Landslide Surfing

Eliot Spitzer moves fast down a Union Square sidewalk, ignoring the staggering stench of the dog run, ordering surprised teenagers to register to vote, and shaking hands with anyone who makes eye contact. It’s the day of the primary, and Spitzer is a lock, even at noon, but he doesn’t stop campaigning or moving.

He startles a woman eating out of a plastic container. “What have you got there?” Spitzer asks. “Noodles? We’re hungry. Where’d you get them?”

“Made ’em myself,” says Jeramy Zimmerman, a 34-year-old choreographer.

“That’s great,” Spitzer replies. “Did you vote yet?”

“Yes,” Zimmerman says, smiling. “And I voted for you!”

“Thanks!” Spitzer says, back in motion. “But you didn’t save me any noodles!”

“Hey, I voted for you,” she says, laughing. “One thing at a time!”

Spitzer could go to the beach for the next seven weeks. He could take up the clever suggestion of the Rochester Democrat and Chronicle and tell contributors, thanks, but $15 million in the bank is plenty, and, to show he truly believes in campaign-finance reform, refuse all other donations. Spitzer would still rout John Faso in the general election.

Unfortunately, he won’t do either. His temperament won’t allow him to slack off between now and November 7. Spitzer is by nature a man who wants it all: the noodles, the vote, the power. But it isn’t ego driving Spitzer’s determination to win as big a victory as possible. It’s a strategic choice. Spitzer isn’t running against Faso so much as he’s running to give himself the strongest possible hand when he reaches Albany. The general-election campaign is crucial to Spitzer, even without any semblance of a horse race. As A.G., Spitzer became a master in the uses of shame and publicity when fighting Wall Street corruption. He thinks a historically lopsided win can be equally effective in shaking up Albany. Politicians routinely talk about winning a “mandate,” but Spitzer thinks a blowout will set him up as being above party or politics.
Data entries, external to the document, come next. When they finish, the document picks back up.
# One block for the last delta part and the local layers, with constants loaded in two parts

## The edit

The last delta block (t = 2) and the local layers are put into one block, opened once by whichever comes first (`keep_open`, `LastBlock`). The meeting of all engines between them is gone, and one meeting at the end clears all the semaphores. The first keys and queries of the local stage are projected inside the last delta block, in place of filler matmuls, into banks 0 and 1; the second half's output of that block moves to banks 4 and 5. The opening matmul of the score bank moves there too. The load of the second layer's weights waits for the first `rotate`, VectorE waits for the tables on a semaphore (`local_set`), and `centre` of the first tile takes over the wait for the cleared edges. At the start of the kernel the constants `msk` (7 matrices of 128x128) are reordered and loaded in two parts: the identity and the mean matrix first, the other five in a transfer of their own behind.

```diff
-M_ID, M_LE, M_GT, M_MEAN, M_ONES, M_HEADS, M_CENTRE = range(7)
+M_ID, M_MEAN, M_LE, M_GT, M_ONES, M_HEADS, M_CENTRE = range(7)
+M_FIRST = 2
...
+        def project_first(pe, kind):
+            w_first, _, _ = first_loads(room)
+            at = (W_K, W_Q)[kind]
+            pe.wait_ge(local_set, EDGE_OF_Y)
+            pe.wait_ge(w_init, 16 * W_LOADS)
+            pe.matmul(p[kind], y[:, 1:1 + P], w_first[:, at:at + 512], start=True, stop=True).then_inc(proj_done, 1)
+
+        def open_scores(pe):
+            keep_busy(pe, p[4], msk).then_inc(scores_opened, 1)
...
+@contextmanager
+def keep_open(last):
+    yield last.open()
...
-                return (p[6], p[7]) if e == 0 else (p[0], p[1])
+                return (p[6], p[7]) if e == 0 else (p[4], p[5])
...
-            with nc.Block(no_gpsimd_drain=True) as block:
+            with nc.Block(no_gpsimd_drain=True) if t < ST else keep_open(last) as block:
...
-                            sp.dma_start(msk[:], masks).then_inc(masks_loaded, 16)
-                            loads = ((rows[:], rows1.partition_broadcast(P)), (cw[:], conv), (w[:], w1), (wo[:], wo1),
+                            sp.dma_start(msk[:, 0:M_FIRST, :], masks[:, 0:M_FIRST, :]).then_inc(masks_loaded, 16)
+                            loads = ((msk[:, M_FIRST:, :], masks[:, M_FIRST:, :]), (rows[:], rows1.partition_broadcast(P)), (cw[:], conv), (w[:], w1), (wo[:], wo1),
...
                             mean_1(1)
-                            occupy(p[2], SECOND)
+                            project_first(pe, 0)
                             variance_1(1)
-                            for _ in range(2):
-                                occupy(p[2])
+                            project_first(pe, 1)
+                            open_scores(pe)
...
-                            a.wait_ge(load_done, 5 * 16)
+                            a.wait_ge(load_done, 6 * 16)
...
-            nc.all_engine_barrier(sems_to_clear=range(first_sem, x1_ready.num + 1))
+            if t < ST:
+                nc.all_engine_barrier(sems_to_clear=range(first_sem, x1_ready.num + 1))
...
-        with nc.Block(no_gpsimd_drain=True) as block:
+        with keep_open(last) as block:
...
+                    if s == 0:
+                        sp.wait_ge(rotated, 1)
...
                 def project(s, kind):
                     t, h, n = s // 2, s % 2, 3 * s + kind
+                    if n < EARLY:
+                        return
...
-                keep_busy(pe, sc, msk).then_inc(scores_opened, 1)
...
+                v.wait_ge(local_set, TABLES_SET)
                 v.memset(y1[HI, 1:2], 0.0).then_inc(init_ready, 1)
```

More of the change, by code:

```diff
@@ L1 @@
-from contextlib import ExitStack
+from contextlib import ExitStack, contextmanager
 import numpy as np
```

“It matters enormously how you win,” he says, his deep-set eyes squinting in the bright sunlight. “The capacity to change the culture of Albany depends upon both the reality and the perception that the public has spoken with some sense of unity about the direction the change needs to move in. It’s important to build that sense of momentum, to build that argument, that the status quo not only is broken but that the public at large embraces the notion, and therefore we’ve gotta do something fundamental to change it.”

The conservative Faso will be more foil than opponent, a useful device in Spitzer’s positioning. “We’ll make the race a choice between what’s right and what’s right-wing,” says a senior Spitzer adviser. “Eliot talks about the simple rules: You ask what’s right or wrong. And he does what’s right.”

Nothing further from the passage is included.